In fact, they claim to be able to put tens of microscopes while working inside the chip.
Enlarged image of a single lens, in practice, one of the "microscopic" the biochip. [Image: Ken Crozier]
The breakthrough, which represents the marriage of high-performance optics with microfluidics, may be the perfect combination to make the on-chip technology more powerful and more practical.
Microfluidic devices are able to filter and automatically mix the chemicals, making them ideal for detection of diseases and environmental monitoring . But the performance of these devices may be even greater if they are provided with miniature microscopes in its interior, which allows them to analyze biological samples even smaller and more accurately.
The board optical detection now presented by researchers at Harvard create a microfluidic device for parallel processing fully capable of analyzing almost 200,000 droplets per second sample.
The researchers said their device is scalable and reusable and can be easily adapted for different types of analysis.

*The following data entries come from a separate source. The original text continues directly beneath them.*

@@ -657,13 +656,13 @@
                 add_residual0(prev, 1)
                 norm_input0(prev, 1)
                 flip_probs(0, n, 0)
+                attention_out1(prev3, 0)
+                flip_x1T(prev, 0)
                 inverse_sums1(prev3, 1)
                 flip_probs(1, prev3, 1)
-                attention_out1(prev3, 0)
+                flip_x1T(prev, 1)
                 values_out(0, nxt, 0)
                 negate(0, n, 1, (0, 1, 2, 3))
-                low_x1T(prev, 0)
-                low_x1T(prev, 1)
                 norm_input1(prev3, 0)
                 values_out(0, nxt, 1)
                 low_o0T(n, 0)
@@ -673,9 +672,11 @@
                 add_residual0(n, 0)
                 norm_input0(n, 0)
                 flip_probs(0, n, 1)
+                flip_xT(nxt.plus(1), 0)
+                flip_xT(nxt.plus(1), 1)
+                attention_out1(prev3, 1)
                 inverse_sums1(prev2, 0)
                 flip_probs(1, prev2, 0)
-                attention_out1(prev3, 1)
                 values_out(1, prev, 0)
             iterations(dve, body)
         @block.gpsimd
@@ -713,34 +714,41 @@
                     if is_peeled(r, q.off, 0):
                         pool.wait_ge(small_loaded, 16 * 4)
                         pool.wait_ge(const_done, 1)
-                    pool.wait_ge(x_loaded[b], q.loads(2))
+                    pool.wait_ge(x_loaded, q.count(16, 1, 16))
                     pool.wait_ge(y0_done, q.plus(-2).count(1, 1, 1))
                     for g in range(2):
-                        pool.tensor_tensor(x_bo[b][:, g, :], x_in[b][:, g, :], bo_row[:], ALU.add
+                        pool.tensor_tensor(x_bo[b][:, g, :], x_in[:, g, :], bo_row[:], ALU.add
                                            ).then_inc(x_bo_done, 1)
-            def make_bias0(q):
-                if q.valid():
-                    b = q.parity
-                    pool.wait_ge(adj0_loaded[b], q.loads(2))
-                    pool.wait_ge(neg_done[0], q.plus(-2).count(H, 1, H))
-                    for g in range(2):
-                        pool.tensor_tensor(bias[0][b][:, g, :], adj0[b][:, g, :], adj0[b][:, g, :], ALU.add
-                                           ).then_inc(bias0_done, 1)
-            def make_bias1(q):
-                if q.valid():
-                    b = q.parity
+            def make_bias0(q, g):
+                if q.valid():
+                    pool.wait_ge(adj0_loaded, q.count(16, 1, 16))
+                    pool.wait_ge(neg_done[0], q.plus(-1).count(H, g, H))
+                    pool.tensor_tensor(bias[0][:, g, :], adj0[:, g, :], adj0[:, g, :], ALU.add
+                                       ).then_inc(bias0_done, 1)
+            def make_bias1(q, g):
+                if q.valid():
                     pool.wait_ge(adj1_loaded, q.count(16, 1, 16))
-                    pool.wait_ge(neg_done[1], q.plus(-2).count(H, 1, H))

“In essence, we integrate a high-performance optics on a chip that also contains microfluidics. This allows us to parallelize the optics in the same way a microfluidic device that parallels the handling of samples,” said Ken Crozier, research coordinator.
Each of the circles is a lens by observing the different microchannels of a biochip. [Image: Ken Crozier]
Unlike a typical optical detection system, which uses the objective lens of a microscope to examine a single location within a microfluidic channel, the new board is designed to detect light coming from multiple channels simultaneously.
In its statement, an array of 62 lenses, built on a silicon plate a measured fluorescence signal drops by 62 canals that were circulating of a highly parallelized microfluidic device.
The device works by creating a focused point of excitation within each microchannel array and then collects the resulting fluorescence emission of droplets that travel through the microchannel, literally taking pictures of the droplets as they pass.
The series of images is recorded by a digital camera sensor, enabling high-speed observation of all channels simultaneously. As each set is designed to collect the fluorescence of a well-defined region of the microchannel, it avoids interference between adjacent channels.
The end result is a film of droplets flowing swiftly through the channels, something impossible to do with the present microscope, due to their narrow field of vision.
“As we have this massively parallel approach – effectively as if we have 62 microscopes – we can obtain many measurements at the same time,” said Crozier. “This device proved capable of measuring up to 200,000 drops per second, but I think we can do even more.”